Seis pessoas moravam no apartamento: a namorada da vítima, os quatro suspeitos e um homem que denunciou o caso após a chegada da polícia.

O CRIME

Segundo o delegado Miguel Chibani, Alexandre estava visitando a namorada e, por volta das 22h30 de quinta-feira (13), foi confrontado, com uma faca, pelos quatro suspeitos, que acreditavam que ele tinha furtado uma câmera fotográfica avaliada em R$ 12 mil.

Em seguida, conforme o delegado, Alexandre foi trancado em um dos cômodos do apartamento, teve os pés e mãos amarrados com um cabo de extensão e passou a ser agredido.

Segundo Chibani, os suspeitos forçaram Alexandre a ingerir dois comprimidos de uma medicação que causa irresponsividade. "Ele foi agredido mediante chute, soco, tapa no rosto, foi ameaçado de morte, houve o relato de que um deles dizia que eles iam retalhar o corpo... Ele acabou falando a respeito do furto e admitiu.

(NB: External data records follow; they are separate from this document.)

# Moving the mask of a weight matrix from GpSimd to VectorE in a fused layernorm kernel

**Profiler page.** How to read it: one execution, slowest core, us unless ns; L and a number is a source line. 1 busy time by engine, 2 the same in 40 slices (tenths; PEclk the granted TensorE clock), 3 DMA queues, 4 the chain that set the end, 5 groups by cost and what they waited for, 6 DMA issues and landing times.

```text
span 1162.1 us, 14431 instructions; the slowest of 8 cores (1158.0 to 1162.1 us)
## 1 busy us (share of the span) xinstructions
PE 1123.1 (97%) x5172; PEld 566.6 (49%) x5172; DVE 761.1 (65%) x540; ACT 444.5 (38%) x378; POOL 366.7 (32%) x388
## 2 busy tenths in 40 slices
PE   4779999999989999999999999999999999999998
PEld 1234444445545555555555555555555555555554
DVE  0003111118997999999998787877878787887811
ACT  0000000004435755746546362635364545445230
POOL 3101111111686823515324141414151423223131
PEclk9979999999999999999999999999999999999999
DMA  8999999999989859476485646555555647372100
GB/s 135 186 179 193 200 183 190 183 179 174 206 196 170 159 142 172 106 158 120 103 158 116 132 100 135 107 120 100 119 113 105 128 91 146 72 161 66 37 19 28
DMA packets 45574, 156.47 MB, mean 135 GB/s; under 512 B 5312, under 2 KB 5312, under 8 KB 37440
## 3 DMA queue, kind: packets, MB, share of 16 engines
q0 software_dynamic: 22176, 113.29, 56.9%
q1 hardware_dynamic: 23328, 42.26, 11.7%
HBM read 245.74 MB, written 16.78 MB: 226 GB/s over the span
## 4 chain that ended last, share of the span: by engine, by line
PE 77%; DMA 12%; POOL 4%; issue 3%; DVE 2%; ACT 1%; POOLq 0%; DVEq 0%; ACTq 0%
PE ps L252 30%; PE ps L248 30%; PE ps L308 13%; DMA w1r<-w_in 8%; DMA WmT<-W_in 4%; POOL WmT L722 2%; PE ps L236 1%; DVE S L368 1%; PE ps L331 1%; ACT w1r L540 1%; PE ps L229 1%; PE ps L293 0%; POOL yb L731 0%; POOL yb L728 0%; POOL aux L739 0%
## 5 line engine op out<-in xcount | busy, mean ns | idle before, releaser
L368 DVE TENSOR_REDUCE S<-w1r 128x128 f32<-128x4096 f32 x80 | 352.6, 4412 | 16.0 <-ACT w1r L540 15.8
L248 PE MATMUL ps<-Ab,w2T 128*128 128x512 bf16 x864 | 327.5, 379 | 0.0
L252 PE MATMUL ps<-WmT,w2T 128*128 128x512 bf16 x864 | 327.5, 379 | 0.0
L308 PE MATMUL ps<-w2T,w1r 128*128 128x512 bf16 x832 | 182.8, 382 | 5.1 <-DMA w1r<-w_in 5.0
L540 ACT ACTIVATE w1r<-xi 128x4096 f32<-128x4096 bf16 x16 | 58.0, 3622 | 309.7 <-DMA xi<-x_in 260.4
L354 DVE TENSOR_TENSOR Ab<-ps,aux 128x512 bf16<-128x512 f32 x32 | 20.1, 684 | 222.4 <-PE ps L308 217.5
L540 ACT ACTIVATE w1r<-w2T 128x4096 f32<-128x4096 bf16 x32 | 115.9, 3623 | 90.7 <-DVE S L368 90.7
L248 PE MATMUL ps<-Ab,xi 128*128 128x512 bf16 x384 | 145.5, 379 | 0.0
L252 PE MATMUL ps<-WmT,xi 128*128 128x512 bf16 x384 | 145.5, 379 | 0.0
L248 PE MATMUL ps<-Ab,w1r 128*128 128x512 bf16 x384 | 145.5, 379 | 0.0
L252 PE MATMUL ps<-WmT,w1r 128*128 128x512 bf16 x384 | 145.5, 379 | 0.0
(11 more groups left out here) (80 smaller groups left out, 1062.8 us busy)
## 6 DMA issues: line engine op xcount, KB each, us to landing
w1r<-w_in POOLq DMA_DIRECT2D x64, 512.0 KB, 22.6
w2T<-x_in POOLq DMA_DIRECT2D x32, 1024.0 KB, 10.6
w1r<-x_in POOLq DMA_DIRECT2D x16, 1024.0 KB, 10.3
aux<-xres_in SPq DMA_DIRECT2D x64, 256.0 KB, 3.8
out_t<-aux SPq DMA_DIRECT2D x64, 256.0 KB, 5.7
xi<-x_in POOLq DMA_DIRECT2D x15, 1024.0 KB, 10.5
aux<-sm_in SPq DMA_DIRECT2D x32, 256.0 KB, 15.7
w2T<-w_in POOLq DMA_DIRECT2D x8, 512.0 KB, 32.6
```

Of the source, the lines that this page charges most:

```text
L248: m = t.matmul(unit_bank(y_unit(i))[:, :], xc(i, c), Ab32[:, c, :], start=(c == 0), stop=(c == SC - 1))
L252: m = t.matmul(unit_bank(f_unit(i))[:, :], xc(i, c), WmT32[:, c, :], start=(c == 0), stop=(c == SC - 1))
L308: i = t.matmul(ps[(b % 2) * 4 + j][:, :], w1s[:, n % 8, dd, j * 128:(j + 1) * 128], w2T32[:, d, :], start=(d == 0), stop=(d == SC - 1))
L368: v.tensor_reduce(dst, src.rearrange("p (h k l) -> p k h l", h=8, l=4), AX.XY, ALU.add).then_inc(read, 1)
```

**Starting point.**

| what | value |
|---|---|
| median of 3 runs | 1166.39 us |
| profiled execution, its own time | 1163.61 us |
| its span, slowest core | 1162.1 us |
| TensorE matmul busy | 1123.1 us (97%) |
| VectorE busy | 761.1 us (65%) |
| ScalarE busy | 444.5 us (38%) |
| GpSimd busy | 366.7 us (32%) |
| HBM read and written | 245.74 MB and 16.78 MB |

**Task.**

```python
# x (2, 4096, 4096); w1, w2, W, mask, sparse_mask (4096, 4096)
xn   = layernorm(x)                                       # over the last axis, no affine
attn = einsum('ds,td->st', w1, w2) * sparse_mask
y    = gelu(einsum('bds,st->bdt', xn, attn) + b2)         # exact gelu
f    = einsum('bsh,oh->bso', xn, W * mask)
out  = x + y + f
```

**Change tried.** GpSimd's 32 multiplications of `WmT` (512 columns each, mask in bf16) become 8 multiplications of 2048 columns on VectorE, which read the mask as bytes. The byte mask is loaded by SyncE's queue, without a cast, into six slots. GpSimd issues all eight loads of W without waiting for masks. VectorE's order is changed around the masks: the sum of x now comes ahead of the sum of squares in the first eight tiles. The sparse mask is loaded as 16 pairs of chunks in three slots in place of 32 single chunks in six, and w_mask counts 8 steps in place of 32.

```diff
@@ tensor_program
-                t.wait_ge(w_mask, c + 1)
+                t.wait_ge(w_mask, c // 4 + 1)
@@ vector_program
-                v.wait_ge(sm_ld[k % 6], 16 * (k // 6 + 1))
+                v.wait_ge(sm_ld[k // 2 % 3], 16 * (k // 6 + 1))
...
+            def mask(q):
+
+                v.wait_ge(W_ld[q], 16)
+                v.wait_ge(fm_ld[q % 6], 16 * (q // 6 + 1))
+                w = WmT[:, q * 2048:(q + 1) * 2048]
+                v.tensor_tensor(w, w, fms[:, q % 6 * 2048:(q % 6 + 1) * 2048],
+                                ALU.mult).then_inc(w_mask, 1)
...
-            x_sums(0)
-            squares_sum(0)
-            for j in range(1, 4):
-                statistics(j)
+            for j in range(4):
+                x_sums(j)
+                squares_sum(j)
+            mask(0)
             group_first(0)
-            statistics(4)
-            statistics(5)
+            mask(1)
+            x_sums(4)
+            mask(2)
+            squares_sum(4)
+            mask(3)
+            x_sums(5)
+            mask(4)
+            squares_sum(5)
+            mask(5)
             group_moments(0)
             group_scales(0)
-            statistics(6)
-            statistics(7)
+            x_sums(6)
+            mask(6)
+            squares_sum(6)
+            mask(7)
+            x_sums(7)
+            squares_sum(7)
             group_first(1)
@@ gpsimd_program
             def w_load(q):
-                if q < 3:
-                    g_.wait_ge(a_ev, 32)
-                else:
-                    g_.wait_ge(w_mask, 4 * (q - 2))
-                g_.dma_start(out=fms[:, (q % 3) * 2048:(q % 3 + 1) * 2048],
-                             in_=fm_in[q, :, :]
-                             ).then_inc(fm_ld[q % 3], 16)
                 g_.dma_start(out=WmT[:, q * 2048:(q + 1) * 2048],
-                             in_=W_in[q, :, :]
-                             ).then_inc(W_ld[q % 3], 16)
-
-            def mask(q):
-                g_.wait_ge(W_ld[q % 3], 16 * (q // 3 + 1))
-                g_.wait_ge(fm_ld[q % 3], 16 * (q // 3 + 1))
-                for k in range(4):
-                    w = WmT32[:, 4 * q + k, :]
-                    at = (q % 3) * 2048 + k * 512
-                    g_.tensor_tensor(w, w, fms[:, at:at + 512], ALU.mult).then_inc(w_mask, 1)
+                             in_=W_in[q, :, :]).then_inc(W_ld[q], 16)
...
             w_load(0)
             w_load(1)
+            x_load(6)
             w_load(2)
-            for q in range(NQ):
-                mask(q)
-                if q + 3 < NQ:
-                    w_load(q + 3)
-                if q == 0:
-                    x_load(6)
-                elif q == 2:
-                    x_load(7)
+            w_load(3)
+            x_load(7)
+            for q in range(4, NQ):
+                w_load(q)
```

A vítima do furto, que no caso é coautora dessa tortura, acabou ainda na madrugada se deslocando e conseguiu conversar com o comprador da câmera, que já tinha se desfeito dela em troca de um celular e de uma quantia em dinheiro", detalha Chibani.

Conforme o delegado, foram cerca de quatro horas de sucessivos ataques contra a vítima.